■ AIM OF THE TASK ■
A verbatim reproduction of the lines below, from the line containing "The change adds" through the line containing "For t = 0 and", both ends included, is the whole required output.

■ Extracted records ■
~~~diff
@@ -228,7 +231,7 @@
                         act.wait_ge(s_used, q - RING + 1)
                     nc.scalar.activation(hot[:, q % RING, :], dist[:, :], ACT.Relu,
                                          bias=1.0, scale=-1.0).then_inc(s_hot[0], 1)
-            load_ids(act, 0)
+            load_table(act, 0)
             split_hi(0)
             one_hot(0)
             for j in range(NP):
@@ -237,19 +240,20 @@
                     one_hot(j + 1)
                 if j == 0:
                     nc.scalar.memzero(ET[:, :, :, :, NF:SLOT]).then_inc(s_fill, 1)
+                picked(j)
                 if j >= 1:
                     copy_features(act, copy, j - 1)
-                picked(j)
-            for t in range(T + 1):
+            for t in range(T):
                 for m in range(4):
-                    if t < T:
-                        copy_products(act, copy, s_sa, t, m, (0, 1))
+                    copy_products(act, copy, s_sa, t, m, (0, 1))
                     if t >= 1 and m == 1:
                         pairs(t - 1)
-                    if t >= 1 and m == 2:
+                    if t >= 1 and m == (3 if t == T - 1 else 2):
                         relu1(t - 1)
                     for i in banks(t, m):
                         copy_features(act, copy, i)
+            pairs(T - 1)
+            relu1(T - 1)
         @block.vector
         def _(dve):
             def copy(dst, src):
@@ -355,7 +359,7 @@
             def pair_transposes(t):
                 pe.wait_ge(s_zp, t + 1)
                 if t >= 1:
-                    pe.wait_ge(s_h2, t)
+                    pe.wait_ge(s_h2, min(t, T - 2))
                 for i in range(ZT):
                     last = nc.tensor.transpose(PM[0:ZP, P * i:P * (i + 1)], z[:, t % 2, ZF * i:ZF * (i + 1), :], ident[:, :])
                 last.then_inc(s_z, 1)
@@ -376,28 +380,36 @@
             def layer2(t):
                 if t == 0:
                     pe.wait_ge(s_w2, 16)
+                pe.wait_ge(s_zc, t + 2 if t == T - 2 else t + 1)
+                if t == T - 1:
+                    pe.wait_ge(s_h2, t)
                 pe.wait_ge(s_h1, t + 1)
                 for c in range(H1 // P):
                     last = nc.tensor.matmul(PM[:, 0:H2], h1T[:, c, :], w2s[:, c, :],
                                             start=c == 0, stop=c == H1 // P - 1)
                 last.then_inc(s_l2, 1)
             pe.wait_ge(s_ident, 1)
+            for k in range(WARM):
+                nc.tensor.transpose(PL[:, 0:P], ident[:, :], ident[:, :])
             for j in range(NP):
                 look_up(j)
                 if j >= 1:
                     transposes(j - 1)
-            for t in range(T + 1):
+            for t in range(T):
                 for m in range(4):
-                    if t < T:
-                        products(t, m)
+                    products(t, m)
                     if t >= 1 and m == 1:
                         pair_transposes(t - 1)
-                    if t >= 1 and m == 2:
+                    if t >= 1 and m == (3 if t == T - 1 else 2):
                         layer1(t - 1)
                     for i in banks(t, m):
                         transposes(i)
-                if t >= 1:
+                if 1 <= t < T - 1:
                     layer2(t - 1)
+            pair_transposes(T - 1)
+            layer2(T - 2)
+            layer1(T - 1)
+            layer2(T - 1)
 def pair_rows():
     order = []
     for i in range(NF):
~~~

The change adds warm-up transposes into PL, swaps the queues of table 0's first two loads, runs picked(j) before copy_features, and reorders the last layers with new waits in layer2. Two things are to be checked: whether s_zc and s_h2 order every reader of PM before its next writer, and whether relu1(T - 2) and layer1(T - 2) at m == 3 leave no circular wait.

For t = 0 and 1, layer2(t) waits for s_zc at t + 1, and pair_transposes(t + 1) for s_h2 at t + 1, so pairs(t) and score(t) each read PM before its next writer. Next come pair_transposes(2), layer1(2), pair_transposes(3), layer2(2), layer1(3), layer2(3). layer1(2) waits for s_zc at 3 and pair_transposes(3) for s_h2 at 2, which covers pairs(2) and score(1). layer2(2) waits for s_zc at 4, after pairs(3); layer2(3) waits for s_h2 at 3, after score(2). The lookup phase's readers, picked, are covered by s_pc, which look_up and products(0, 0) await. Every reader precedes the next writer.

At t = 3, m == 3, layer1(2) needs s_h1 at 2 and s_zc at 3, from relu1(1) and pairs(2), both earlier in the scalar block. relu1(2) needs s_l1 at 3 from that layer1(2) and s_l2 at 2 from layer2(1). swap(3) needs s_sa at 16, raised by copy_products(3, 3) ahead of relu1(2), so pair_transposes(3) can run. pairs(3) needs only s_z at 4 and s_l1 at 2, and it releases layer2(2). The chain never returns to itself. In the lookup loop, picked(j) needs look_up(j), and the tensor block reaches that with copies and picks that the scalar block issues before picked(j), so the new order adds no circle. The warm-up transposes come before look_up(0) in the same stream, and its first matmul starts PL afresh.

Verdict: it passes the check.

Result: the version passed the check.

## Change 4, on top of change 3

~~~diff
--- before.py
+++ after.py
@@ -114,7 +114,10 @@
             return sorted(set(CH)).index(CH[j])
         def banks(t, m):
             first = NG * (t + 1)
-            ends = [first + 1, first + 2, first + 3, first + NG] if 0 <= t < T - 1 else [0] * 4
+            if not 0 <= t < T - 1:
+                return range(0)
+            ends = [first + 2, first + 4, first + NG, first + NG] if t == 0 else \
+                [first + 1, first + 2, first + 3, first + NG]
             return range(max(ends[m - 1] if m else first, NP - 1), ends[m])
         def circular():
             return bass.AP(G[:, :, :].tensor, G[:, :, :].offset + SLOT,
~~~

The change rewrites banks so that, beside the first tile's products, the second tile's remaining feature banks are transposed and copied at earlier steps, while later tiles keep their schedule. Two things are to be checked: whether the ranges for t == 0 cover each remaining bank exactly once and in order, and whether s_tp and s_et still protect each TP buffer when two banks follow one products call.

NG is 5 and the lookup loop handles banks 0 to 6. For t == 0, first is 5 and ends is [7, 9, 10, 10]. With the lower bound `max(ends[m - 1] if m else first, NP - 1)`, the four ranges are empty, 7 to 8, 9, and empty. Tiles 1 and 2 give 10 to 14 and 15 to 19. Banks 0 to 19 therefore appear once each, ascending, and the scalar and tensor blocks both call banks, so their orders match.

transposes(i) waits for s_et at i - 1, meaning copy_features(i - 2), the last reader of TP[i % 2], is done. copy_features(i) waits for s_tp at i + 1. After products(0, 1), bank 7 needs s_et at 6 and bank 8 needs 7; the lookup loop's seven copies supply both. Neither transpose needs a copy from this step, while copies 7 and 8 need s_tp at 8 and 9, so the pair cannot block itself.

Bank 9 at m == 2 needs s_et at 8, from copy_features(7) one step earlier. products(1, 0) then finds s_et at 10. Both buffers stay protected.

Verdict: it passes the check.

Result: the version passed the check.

■ TASK RESULT ■
The change adds warm-up transposes into PL, swaps the queues of table 0's first two loads, runs picked(j) before copy_features, and reorders the last layers with new waits in layer2. Two things are to be checked: whether s_zc and s_h2 order every reader of PM before its next writer, and whether relu1(T - 2) and layer1(T - 2) at m == 3 leave no circular wait.

For t = 0 and 1, layer2(t) waits for s_zc at t + 1, and pair_transposes(t + 1) for s_h2 at t + 1, so pairs(t) and score(t) each read PM before its next writer. Next come pair_transposes(2), layer1(2), pair_transposes(3), layer2(2), layer1(3), layer2(3). layer1(2) waits for s_zc at 3 and pair_transposes(3) for s_h2 at 2, which covers pairs(2) and score(1). layer2(2) waits for s_zc at 4, after pairs(3); layer2(3) waits for s_h2 at 3, after score(2). The lookup phase's readers, picked, are covered by s_pc, which look_up and products(0, 0) await. Every reader precedes the next writer.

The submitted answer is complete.